Beat the hell out of going over.
Eli backed into the building with the three Falcon secondaries hovering protectively around him. He turned, shielding Tyana’s body with his.
She was so deathly pale. The dark red blood contrasted starkly against the white of her skin. He kissed her forehead.
“Don’t die, sugar,” he whispered. “You and I have way too much to work out.”
The explosion rocked the entire building. Plaster and light fixtures rained down from the ceiling. Eli closed more tightly around Tyana as one of the florescent tubes bounced off his shoulder.
“Let’s go,” Jonah ordered from the entrance.
Eli hurried out to see a gaping hole in the stone wall. They ran through it and up the rocky terrain surrounding the complex.
“Chopper is landing a quarter mile away,” Jonah said close to Eli’s ear. “We’ve got to move.”
Gathering strength he didn’t have, mustering the energy from reserves he hadn’t drawn on since his escape from Adharji, Eli broke into a run.
As they topped the next hill, they saw a chopper touch down in the small valley and a medic hop out with a backboard.

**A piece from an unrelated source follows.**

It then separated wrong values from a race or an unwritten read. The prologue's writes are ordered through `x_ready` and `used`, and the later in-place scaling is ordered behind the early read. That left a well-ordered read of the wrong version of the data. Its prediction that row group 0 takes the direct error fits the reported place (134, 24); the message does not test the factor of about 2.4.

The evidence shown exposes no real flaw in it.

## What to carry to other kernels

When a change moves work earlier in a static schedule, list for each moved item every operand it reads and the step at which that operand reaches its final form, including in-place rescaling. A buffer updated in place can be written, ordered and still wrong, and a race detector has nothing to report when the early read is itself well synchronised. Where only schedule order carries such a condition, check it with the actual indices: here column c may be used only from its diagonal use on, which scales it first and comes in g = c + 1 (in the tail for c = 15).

Jonah didn’t waste any time climbing into the helicopter as Eli gently laid her down on the backboard.
“Load and go,” the medic said, and Eli recognized his accent as American. Was he military?

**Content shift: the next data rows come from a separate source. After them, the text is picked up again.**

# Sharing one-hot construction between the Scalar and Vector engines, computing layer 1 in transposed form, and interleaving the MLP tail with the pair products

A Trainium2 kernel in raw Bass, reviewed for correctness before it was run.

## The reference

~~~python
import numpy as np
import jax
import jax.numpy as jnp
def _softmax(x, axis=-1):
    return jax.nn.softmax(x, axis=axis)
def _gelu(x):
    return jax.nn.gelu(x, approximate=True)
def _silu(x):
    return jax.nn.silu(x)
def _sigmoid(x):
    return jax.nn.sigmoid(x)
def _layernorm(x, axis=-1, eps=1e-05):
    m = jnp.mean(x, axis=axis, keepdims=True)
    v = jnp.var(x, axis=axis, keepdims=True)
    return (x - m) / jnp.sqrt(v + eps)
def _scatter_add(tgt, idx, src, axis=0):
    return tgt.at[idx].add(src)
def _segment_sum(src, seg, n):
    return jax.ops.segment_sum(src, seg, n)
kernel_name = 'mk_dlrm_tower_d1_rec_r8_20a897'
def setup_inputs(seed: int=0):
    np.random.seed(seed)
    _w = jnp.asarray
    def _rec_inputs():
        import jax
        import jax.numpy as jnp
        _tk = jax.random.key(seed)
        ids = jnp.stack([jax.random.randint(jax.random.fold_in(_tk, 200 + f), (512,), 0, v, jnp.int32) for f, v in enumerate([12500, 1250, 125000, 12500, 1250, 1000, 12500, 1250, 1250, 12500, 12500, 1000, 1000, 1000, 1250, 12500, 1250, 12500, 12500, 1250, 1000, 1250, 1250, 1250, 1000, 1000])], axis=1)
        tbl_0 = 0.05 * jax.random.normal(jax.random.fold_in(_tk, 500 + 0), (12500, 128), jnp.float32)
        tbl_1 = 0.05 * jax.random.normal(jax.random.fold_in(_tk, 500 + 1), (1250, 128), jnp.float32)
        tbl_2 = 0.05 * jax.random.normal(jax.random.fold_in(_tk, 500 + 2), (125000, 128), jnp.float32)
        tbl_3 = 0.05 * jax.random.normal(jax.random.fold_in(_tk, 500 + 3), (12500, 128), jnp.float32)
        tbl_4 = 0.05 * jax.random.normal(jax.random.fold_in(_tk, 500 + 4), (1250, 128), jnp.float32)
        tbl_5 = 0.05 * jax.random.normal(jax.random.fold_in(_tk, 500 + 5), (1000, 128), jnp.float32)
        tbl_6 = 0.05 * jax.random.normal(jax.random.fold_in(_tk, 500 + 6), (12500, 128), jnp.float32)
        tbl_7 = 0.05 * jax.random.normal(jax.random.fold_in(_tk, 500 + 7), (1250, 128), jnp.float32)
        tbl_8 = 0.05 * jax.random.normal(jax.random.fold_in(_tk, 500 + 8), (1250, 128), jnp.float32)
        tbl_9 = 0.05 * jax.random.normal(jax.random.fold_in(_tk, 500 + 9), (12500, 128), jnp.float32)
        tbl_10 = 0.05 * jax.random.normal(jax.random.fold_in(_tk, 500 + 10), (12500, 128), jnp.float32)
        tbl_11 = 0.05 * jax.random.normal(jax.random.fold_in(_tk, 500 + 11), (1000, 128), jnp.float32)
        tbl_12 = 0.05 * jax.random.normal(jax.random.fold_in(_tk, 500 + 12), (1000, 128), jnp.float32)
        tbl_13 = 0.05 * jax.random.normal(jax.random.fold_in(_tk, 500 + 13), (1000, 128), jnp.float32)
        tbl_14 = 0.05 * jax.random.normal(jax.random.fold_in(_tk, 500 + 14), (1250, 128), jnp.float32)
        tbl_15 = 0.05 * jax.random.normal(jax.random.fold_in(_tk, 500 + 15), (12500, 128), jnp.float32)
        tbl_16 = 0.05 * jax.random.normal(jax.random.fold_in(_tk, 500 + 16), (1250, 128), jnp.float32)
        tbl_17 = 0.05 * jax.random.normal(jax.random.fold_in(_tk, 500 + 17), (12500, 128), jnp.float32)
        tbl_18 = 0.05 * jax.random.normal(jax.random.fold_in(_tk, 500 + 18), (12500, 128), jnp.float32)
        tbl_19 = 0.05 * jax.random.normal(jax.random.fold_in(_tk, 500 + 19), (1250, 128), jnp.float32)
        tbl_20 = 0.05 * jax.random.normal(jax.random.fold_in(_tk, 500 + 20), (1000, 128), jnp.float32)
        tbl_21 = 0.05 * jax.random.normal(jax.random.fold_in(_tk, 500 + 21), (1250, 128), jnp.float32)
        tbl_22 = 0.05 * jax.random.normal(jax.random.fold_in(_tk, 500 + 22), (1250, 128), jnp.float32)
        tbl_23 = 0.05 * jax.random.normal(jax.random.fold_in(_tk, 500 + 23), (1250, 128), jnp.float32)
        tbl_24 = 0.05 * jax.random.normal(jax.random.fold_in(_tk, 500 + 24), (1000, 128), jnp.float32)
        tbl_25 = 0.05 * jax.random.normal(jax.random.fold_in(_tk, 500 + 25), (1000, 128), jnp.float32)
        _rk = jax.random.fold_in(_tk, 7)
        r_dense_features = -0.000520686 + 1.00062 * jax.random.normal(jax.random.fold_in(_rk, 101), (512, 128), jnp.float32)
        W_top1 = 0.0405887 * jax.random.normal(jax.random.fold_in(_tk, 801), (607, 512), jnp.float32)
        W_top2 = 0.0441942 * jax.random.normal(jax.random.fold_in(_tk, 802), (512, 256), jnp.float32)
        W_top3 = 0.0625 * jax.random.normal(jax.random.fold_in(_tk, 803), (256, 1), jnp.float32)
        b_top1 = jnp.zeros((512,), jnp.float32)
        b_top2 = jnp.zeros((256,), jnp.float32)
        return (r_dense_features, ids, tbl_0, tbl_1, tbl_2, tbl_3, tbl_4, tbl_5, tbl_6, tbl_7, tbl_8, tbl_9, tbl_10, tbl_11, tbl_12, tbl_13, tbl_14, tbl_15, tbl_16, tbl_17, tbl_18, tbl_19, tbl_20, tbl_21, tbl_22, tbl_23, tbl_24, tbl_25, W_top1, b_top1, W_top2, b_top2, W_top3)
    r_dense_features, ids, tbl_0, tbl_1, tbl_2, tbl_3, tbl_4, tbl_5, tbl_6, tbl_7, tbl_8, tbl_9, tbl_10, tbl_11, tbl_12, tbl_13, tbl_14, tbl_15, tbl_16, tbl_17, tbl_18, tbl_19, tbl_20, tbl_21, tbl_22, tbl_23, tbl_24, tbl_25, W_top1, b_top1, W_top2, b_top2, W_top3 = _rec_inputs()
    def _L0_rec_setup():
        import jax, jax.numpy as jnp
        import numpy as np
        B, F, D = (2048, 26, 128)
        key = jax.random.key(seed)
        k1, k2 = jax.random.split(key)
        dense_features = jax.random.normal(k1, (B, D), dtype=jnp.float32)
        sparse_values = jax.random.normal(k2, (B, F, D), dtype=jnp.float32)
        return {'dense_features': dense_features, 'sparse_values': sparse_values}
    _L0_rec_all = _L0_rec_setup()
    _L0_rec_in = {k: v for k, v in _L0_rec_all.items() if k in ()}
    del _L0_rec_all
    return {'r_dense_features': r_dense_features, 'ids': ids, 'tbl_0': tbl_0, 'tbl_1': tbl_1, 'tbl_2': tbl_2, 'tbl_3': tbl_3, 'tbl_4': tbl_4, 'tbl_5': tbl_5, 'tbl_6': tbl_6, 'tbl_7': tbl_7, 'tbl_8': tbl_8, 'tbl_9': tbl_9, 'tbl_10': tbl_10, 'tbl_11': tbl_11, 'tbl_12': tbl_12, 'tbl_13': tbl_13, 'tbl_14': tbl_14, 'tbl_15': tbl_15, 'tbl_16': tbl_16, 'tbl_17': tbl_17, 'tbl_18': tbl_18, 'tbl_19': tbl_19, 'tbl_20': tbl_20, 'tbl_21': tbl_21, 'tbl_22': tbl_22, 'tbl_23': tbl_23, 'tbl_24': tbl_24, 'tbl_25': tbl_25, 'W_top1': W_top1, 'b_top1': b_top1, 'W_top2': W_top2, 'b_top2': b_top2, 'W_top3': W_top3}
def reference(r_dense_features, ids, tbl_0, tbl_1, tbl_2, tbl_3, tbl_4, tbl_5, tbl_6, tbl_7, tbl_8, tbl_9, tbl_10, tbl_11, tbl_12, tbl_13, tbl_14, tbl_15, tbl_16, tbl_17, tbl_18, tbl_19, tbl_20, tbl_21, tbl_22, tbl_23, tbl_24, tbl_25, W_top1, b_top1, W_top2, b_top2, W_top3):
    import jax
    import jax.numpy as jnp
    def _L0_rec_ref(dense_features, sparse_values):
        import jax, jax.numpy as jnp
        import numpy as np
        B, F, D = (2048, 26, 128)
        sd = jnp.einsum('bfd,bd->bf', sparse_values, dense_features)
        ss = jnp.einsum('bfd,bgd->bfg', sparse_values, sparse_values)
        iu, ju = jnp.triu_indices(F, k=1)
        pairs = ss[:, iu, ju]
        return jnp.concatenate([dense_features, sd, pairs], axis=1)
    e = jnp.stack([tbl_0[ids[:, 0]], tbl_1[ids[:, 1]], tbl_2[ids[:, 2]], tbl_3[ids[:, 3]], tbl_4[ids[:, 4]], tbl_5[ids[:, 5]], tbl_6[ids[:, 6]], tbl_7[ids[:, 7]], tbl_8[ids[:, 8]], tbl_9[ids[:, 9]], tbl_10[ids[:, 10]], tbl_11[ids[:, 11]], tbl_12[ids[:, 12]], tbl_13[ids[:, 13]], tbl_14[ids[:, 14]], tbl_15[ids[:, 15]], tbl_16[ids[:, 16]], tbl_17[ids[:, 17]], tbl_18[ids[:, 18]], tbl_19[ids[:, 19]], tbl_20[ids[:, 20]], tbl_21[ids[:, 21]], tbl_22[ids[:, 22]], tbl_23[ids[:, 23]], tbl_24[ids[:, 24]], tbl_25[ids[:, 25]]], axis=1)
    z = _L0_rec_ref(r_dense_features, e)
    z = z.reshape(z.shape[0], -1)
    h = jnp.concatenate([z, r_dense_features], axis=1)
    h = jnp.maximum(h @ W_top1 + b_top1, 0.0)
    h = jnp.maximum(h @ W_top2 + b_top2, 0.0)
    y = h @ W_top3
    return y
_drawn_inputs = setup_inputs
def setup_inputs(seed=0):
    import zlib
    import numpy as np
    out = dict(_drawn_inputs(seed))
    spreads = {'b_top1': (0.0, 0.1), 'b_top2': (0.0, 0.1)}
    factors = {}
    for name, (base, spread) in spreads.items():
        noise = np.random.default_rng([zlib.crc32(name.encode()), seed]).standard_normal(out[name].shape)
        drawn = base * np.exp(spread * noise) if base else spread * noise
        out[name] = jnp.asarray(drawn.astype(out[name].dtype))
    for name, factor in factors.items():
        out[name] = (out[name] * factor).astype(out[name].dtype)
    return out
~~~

They hustled Tyana into the helicopter, and Eli didn’t ask. He piled in behind them, leaving Mad Dog with the Falcon secondary.
Eli and Jonah exchanged a long look before Jonah finally nodded his acceptance.

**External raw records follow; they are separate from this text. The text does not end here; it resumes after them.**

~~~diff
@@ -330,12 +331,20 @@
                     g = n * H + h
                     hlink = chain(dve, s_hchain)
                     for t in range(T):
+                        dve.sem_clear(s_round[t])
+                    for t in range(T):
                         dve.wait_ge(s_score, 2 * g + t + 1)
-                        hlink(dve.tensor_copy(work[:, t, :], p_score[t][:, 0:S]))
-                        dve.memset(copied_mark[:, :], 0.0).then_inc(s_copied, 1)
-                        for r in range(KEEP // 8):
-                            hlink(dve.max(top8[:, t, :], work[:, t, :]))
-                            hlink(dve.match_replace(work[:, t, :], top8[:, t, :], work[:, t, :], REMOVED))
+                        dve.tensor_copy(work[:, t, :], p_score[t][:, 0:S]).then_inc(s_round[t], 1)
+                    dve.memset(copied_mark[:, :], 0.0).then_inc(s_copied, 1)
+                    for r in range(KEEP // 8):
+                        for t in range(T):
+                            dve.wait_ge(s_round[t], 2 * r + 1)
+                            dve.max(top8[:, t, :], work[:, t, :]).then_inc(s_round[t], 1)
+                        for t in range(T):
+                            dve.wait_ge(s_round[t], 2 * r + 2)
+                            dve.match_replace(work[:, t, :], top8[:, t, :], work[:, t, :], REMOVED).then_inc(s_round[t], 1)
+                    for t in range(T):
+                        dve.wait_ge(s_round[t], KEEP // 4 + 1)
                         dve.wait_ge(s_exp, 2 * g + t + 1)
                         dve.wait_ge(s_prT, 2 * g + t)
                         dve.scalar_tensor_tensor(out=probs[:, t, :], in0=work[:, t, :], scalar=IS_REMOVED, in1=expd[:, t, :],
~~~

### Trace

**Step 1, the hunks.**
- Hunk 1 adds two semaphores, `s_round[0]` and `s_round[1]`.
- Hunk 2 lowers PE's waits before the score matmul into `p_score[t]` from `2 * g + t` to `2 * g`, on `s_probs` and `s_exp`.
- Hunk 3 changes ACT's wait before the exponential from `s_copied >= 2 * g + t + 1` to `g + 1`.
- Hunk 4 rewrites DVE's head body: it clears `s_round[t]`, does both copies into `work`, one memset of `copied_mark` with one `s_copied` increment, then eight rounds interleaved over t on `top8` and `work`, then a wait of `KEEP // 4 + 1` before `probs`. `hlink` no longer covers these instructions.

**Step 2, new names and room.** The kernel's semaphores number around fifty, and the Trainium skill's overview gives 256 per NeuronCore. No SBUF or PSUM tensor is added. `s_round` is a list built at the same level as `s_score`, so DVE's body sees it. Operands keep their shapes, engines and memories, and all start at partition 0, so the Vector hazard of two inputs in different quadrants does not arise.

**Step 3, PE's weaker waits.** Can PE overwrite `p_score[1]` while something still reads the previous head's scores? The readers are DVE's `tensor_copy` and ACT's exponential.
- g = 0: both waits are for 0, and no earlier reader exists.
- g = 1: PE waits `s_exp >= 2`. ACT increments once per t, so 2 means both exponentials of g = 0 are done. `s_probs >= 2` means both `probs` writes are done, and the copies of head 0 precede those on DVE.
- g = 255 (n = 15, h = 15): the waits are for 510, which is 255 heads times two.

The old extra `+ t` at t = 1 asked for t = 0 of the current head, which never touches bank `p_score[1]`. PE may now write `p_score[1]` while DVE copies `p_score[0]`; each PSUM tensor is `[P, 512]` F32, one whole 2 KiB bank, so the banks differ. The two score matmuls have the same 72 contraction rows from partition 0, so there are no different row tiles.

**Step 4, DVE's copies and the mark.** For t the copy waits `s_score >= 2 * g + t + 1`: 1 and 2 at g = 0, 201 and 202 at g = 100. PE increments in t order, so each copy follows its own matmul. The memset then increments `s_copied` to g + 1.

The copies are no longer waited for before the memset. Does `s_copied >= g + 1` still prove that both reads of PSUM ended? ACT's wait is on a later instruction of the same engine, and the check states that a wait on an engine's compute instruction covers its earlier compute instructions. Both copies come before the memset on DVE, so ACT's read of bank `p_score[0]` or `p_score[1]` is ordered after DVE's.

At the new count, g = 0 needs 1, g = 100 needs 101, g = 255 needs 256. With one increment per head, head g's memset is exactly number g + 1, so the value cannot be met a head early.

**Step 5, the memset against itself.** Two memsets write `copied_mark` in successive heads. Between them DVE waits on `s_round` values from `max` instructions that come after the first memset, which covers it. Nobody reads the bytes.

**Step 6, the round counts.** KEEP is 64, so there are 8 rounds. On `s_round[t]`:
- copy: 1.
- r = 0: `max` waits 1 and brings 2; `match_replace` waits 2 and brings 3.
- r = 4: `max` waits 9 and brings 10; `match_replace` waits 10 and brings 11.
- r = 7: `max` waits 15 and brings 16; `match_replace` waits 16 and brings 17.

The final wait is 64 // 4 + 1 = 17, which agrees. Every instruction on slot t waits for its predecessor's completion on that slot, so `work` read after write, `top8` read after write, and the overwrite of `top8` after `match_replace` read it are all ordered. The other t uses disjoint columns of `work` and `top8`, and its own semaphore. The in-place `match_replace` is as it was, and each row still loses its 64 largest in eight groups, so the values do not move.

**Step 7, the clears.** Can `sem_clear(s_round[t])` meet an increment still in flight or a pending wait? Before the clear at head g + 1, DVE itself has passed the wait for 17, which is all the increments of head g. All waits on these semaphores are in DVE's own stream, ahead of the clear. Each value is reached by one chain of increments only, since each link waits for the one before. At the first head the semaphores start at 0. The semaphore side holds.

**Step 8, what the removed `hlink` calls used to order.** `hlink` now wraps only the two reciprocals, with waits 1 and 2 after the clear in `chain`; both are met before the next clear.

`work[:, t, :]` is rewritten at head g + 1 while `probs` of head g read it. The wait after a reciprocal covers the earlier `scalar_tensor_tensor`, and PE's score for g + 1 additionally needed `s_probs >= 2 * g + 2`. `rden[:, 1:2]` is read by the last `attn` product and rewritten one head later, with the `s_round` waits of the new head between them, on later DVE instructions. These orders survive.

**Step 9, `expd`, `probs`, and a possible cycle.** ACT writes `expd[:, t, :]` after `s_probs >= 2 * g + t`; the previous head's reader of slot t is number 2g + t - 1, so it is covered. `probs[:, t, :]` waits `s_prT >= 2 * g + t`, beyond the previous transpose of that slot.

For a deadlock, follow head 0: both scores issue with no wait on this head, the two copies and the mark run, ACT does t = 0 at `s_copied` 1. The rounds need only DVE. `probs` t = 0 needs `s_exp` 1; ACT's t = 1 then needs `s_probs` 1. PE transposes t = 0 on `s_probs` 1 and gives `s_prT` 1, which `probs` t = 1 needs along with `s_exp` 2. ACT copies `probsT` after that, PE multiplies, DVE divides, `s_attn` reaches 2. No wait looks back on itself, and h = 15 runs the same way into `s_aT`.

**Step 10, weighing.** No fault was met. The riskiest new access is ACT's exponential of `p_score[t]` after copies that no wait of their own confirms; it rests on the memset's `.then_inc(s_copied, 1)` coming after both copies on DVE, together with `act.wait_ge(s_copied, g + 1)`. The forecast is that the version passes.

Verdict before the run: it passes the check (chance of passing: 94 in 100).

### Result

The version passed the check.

The helicopter rose as the two medics worked in unison, one intubating her while the other started dual IVs.
Eli paced the confines of the waiting room of the private hospital. He’d refused treatment himself, and one of the medics who’d brought Tyana in slapped a bandage on the bloody crease on his arm, but Eli didn’t give it a second glance.
He wanted answers. A lot of them. Gabe was dead. Ian and Braden were being examined by the Falcon doctor, Marcus, so he couldn’t even ask them what went down with Gabe.
And Tyana. He closed his eyes. She was still in surgery. Her prognosis had been grim with the amount of blood loss. Jonah and Mad Dog stood at the far window, their faces locked in stone. Damiano sat with his face in his hands, alone, away from the others.
Several hours into their vigil, Ian and Braden walked into the waiting room accompanied by Marcus. Faint hope glimmered in their eyes. He wanted to ask about Gabe but forced himself to first ask what Marcus had been able to determine.
“He thinks daily injections will work for a while and the inhibitor will work for sudden and uncontrolled shifts,” Ian said as they gathered close to Eli.
“But as I told your men, it could only be temporary. If they become acclimated to the drug, the effectiveness is lost. It could very well be that what has happened with Damiano will happen to them,” Marcus added.
Eli nodded grimly.
“Jonah is in the process of getting me all the data and computer files from the research facility. If there is a way I can find the original chemical composition used in the attack in Adharji, then maybe I can offer a more suitable alternative. Until then, as clichéd as it may sound, you can only take it one day at a time.”
Marcus turned and walked over to sit by Damiano. Eli could hear him ask if Damiano was okay and if he needed another injection. Eli turned his focus on the two brothers.
“What happened to Gabe?”
A mixture of anger and sorrow crossed their features.
“Tyana didn’t betray us, Eli,” Ian said. “Gabe did.”
Eli’s brow twisted, and he leaned in closer. “What?”
“He admitted it right before he died,” Braden said. “We got to him too late to get him out. He has a sister. A sister for God’s sake. He said that Esteban was threatening her, using her to make him sell us out.”